======== Input records ========

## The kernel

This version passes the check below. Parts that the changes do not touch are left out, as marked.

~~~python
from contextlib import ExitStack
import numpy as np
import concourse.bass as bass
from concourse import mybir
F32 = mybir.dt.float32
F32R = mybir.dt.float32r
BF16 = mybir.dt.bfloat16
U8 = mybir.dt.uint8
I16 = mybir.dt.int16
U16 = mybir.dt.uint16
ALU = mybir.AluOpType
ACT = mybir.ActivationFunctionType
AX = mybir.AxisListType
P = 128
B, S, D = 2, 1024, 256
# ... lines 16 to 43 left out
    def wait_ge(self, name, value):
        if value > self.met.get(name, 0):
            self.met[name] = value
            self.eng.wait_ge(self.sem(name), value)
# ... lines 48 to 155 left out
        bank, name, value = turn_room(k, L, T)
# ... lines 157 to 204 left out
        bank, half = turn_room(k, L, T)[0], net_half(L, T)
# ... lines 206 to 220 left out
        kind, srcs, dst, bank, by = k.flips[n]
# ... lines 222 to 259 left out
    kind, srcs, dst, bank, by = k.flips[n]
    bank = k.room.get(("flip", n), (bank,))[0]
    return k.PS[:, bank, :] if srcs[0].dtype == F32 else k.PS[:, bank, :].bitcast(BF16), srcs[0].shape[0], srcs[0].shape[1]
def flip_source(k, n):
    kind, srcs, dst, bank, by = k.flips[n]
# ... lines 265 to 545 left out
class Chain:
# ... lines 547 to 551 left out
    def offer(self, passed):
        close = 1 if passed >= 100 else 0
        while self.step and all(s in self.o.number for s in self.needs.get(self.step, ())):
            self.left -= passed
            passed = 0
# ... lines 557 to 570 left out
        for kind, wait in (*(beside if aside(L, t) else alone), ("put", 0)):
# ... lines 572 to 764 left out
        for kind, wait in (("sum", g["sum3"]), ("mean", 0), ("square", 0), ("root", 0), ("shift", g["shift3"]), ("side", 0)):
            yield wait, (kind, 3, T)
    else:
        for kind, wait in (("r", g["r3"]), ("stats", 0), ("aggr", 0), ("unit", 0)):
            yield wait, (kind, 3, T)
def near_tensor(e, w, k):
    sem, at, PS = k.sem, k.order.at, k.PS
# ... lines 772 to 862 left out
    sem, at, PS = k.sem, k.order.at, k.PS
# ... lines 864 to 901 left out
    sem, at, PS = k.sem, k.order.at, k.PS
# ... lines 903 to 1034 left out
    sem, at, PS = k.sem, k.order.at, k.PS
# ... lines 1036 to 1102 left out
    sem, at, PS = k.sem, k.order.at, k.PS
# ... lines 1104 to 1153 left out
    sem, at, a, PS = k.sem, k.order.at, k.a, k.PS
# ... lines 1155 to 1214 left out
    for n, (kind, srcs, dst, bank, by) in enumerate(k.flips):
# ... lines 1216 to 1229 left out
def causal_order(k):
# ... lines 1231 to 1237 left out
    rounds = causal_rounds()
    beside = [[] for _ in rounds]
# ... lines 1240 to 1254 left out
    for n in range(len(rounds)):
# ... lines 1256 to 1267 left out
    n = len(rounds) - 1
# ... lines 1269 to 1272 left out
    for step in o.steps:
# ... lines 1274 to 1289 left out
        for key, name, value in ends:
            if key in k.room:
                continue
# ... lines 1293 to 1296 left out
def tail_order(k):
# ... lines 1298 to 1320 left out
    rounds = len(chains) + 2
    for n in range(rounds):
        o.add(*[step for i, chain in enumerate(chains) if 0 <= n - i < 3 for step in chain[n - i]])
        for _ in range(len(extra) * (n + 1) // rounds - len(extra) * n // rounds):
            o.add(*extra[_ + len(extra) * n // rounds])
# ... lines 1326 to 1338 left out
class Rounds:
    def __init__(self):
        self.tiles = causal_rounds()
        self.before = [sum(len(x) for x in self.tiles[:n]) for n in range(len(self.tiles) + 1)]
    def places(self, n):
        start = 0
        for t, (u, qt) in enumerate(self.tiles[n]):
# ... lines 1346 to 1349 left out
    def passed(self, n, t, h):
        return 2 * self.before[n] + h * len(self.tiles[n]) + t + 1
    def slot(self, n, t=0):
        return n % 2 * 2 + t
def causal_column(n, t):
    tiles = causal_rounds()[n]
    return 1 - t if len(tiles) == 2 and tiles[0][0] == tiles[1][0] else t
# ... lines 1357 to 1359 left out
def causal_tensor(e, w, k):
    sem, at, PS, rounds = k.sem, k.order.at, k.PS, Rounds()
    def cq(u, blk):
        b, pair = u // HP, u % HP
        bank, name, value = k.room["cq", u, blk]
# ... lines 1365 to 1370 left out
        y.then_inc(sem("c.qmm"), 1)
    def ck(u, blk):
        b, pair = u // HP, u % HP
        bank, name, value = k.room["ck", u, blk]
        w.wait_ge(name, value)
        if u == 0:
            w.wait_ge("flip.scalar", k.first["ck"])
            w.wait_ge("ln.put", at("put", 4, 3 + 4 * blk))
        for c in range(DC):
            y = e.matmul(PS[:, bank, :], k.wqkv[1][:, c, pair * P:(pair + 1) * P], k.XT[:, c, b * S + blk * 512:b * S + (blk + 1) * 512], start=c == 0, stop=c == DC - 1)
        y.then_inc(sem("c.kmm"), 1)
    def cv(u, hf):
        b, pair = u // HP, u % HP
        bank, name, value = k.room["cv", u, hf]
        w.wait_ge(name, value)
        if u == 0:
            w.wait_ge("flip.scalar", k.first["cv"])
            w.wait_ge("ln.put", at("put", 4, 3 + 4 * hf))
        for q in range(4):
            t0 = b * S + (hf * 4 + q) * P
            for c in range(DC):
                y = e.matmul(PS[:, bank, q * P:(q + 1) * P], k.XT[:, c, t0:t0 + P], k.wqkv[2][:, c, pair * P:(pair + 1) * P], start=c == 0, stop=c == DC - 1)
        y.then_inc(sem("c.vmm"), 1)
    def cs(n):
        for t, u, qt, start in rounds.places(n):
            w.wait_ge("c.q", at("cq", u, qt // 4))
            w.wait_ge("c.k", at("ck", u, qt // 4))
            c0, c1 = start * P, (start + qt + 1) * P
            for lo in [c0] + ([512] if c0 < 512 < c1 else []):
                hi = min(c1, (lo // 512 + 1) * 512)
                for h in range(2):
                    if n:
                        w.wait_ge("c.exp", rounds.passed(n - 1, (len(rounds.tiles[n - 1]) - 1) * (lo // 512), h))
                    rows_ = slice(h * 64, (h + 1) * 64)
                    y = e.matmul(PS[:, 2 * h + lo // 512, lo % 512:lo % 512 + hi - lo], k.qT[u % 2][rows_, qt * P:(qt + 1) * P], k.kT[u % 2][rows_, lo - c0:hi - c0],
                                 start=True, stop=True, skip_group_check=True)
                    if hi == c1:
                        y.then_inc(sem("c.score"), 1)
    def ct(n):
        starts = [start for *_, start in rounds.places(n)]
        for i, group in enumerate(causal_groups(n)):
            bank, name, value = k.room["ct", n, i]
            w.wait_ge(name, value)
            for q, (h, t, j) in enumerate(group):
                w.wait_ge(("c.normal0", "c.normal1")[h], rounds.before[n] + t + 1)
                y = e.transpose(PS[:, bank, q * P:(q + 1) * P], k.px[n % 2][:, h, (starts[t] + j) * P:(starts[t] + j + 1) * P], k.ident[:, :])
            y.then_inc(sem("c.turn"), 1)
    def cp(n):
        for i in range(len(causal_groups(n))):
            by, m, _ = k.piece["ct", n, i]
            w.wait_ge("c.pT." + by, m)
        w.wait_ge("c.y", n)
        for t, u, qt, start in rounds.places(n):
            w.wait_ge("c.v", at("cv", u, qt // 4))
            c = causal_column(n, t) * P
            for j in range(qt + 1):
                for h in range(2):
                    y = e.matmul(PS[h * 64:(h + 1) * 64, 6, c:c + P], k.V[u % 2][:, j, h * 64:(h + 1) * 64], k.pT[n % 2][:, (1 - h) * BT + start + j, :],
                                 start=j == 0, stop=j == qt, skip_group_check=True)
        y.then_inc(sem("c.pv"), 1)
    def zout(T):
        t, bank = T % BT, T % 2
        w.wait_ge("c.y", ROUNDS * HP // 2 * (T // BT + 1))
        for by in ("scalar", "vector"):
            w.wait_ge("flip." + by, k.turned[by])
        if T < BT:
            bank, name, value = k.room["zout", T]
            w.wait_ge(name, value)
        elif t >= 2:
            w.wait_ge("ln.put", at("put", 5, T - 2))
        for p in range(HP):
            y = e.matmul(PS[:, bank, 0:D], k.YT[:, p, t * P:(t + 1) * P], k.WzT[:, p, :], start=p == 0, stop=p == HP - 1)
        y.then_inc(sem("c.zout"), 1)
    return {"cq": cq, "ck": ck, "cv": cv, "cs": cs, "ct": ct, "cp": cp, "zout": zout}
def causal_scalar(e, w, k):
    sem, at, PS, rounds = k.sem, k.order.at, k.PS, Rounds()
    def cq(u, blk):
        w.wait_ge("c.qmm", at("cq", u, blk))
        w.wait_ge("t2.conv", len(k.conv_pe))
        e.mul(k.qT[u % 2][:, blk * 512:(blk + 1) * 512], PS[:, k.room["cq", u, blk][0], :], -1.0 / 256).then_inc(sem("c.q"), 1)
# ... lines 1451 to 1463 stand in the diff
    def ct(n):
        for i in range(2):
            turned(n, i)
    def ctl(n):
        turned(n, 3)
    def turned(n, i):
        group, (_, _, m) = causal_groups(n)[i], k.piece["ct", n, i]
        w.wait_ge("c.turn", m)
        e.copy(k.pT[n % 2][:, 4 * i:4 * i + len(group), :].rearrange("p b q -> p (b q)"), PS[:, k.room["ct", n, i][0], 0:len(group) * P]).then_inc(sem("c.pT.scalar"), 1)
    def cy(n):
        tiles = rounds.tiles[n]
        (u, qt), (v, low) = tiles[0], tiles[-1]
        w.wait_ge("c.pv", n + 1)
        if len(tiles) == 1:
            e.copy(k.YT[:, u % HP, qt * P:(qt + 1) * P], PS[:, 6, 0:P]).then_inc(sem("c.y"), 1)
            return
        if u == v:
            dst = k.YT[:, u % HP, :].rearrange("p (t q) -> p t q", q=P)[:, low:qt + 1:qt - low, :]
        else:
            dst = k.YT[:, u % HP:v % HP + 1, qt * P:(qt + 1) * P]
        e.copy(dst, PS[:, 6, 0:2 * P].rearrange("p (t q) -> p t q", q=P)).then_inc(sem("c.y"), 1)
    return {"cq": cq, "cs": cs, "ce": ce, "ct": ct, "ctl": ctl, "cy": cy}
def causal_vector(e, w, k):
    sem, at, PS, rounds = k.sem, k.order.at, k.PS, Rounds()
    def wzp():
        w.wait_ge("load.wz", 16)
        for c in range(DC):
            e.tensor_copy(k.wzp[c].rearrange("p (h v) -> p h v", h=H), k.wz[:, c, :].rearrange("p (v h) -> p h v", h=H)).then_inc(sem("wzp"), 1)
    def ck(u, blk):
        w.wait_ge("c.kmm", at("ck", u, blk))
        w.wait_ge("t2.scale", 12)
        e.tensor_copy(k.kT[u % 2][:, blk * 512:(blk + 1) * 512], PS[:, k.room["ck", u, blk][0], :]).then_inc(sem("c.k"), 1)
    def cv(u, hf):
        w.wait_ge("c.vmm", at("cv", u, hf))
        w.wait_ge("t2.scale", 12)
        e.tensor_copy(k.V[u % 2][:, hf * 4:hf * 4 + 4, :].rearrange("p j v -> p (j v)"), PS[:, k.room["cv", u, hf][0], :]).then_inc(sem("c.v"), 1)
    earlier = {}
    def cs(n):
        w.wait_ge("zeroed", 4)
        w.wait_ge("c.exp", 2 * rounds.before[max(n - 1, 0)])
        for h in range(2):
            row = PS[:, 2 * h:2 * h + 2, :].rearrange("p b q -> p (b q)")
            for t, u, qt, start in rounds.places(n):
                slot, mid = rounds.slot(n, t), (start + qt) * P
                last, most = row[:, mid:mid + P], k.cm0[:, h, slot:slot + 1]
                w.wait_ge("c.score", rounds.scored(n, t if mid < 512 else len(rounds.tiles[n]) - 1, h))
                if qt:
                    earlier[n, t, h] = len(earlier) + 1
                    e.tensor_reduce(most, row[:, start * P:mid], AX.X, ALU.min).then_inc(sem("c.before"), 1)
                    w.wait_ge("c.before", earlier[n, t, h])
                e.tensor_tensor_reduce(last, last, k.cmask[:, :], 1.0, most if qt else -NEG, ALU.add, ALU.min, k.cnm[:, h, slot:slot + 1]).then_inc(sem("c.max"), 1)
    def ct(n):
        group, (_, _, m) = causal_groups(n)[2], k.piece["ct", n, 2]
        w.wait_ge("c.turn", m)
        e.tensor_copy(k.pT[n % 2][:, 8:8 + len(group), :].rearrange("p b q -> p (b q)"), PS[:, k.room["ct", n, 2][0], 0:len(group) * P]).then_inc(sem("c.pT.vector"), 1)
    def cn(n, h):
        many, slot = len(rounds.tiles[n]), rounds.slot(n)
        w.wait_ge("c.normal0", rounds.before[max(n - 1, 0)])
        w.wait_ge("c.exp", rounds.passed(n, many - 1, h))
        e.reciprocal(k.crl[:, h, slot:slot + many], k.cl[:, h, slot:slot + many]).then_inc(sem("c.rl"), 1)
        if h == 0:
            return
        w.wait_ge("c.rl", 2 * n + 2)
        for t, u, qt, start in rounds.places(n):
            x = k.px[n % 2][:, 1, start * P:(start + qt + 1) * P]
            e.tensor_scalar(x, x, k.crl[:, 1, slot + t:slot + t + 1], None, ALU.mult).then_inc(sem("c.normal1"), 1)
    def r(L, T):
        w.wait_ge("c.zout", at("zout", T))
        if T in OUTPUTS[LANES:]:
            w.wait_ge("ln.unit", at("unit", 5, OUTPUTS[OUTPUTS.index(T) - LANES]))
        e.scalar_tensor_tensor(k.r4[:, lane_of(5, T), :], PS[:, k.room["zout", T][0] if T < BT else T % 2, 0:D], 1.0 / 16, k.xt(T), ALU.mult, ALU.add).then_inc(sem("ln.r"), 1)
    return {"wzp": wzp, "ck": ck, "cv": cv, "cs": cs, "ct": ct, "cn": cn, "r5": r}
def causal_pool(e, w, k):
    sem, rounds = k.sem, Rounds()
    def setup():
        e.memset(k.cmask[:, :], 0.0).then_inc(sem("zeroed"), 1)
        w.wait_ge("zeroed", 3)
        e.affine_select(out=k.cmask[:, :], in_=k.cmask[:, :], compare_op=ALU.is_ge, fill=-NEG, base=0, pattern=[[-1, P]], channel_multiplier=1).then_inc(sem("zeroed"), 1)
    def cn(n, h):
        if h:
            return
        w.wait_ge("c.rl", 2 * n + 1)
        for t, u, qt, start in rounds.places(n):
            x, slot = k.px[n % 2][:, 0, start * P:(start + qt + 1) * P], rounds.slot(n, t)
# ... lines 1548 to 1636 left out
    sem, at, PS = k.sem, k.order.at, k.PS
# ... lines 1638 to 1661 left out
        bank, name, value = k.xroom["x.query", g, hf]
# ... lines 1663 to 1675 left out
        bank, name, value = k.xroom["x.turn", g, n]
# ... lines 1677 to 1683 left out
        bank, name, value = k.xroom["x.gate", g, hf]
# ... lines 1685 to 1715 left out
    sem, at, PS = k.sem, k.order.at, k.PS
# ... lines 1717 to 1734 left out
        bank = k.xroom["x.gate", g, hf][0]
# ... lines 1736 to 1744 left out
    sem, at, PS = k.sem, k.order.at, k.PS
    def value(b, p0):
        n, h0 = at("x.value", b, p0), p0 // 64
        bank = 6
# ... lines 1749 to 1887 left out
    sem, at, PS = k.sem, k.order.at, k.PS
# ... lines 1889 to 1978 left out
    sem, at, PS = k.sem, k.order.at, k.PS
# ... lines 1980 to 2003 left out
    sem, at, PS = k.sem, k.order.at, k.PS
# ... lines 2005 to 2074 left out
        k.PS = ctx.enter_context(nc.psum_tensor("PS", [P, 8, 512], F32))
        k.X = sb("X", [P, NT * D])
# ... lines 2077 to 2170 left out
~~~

========

Please restate only the opening stretch of the records above: every line from the first through the one containing "from concourse import mybir", exactly as written.

## The kernel

This version passes the check below. Parts that the changes do not touch are left out, as marked.

~~~python
from contextlib import ExitStack
import numpy as np
import concourse.bass as bass
from concourse import mybir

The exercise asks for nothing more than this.